## Records shown
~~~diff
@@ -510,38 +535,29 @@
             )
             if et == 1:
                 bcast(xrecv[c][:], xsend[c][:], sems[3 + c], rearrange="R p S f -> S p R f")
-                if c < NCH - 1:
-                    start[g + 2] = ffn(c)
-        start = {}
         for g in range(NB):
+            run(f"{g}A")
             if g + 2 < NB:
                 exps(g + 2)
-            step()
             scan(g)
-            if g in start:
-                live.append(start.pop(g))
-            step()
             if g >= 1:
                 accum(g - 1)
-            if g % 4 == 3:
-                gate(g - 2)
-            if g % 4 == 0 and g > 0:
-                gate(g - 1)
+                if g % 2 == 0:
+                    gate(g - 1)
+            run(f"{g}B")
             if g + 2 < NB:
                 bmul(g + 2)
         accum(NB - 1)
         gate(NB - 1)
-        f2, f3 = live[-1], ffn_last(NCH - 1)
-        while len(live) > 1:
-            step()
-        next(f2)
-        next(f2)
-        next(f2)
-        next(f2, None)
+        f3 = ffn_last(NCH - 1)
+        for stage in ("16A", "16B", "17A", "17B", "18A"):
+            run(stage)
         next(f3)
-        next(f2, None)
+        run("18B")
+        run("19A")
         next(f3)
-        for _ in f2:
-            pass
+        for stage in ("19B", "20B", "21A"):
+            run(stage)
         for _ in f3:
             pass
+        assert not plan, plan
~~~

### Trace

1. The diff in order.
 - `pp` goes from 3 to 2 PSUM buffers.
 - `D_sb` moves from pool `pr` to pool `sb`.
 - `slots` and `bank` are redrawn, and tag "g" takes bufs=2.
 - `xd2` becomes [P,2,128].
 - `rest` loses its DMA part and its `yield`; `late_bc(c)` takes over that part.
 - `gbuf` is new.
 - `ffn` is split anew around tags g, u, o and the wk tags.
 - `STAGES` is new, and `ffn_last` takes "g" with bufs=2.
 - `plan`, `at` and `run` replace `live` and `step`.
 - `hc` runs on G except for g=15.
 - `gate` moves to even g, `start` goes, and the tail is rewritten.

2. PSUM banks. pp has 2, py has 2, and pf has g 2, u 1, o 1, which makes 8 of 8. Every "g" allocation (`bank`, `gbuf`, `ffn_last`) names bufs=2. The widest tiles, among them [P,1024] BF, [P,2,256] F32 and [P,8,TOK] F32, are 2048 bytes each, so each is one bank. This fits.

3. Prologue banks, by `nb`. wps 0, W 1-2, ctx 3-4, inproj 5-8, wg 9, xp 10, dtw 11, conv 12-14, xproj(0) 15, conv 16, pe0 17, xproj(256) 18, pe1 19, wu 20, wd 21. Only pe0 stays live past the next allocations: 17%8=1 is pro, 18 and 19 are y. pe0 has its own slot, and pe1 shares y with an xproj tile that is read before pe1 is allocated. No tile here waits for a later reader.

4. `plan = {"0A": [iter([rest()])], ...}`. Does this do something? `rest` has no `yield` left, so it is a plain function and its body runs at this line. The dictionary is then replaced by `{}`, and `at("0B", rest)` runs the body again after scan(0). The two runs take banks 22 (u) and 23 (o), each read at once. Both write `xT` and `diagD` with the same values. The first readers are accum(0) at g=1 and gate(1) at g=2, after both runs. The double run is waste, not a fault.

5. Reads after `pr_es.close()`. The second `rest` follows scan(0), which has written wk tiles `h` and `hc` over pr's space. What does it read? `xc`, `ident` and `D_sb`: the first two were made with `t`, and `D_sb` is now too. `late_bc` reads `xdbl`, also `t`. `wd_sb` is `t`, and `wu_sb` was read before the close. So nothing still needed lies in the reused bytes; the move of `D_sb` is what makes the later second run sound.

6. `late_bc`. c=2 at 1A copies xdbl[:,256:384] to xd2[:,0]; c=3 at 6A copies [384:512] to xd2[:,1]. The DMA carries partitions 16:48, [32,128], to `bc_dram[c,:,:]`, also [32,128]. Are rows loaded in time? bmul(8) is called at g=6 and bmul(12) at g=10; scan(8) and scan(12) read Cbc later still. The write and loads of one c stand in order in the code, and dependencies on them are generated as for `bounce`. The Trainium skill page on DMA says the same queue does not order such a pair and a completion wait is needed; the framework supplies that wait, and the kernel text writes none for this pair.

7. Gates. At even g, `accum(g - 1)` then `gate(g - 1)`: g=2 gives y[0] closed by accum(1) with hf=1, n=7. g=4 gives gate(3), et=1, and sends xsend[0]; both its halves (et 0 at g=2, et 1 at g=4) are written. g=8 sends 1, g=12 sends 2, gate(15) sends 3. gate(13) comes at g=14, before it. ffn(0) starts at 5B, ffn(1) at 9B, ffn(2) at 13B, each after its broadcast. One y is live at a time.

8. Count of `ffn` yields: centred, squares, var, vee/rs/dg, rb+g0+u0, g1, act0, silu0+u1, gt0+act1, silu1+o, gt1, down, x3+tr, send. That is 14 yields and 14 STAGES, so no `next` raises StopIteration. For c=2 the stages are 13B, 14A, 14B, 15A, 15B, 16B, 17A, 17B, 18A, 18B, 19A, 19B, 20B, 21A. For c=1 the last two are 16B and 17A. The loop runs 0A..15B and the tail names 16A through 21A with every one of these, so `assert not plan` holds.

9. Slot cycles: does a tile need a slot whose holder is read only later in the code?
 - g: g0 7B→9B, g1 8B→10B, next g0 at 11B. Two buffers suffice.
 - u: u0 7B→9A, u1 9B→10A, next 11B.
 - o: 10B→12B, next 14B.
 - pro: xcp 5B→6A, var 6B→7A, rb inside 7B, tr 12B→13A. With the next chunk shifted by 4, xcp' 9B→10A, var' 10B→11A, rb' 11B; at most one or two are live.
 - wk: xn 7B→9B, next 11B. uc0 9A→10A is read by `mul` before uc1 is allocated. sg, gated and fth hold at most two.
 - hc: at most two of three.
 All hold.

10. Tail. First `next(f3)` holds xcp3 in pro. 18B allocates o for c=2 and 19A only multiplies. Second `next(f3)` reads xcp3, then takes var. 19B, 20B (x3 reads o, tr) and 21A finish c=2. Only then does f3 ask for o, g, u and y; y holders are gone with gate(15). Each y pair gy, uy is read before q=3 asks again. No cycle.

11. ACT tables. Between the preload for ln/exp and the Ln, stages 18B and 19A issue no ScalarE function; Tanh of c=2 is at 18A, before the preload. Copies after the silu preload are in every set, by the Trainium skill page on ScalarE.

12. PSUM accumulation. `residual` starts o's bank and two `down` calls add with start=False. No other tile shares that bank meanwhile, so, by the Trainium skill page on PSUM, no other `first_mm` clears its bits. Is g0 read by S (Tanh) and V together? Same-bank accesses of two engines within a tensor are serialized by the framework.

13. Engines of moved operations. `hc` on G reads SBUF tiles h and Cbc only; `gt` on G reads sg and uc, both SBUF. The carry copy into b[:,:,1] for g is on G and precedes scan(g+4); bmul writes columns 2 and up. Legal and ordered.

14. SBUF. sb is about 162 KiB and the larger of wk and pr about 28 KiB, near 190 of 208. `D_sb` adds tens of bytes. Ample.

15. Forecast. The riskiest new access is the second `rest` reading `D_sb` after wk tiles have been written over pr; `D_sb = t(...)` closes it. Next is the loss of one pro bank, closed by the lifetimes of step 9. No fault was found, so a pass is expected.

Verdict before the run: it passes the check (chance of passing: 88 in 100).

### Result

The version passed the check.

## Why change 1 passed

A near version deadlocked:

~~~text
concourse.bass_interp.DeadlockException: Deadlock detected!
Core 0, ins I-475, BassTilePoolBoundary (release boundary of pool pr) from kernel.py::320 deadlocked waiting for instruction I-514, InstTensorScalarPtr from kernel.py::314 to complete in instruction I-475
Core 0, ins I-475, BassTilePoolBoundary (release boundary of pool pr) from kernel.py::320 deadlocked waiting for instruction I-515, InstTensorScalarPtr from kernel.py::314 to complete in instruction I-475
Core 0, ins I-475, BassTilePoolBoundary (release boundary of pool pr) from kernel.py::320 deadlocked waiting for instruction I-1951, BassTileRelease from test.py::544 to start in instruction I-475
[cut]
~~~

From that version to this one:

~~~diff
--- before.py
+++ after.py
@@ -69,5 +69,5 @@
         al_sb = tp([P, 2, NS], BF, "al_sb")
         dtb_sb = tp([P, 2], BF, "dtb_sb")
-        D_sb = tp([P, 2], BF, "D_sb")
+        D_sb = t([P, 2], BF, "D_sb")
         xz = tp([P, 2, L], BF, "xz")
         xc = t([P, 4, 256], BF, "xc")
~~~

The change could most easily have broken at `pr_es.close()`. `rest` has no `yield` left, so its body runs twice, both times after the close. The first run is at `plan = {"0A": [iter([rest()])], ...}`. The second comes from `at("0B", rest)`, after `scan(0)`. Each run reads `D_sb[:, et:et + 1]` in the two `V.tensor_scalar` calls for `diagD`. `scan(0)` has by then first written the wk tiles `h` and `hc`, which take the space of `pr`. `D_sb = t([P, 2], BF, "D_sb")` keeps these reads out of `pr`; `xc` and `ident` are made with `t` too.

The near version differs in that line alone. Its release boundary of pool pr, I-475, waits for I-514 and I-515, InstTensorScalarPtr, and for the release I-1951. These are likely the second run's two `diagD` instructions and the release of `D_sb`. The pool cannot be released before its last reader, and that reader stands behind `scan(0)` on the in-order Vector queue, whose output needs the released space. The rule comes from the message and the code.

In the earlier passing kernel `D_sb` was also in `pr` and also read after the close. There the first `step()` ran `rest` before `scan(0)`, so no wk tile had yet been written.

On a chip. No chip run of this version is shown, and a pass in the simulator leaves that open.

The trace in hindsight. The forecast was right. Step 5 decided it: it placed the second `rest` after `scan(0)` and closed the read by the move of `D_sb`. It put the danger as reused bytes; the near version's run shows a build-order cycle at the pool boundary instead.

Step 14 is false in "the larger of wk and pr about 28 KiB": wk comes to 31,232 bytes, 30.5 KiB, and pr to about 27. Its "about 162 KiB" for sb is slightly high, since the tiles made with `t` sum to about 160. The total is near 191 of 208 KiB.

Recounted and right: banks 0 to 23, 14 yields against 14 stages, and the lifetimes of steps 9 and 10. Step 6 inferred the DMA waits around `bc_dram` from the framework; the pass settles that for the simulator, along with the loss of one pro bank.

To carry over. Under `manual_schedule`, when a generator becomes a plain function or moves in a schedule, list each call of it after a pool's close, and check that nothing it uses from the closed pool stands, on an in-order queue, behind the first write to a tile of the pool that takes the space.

## To do
Gather every line from the listing above in which "buffers" appears, and copy those lines.

## Your response
 - `pp` goes from 3 to 2 PSUM buffers.
 - g: g0 7B→9B, g1 8B→10B, next g0 at 11B. Two buffers suffice.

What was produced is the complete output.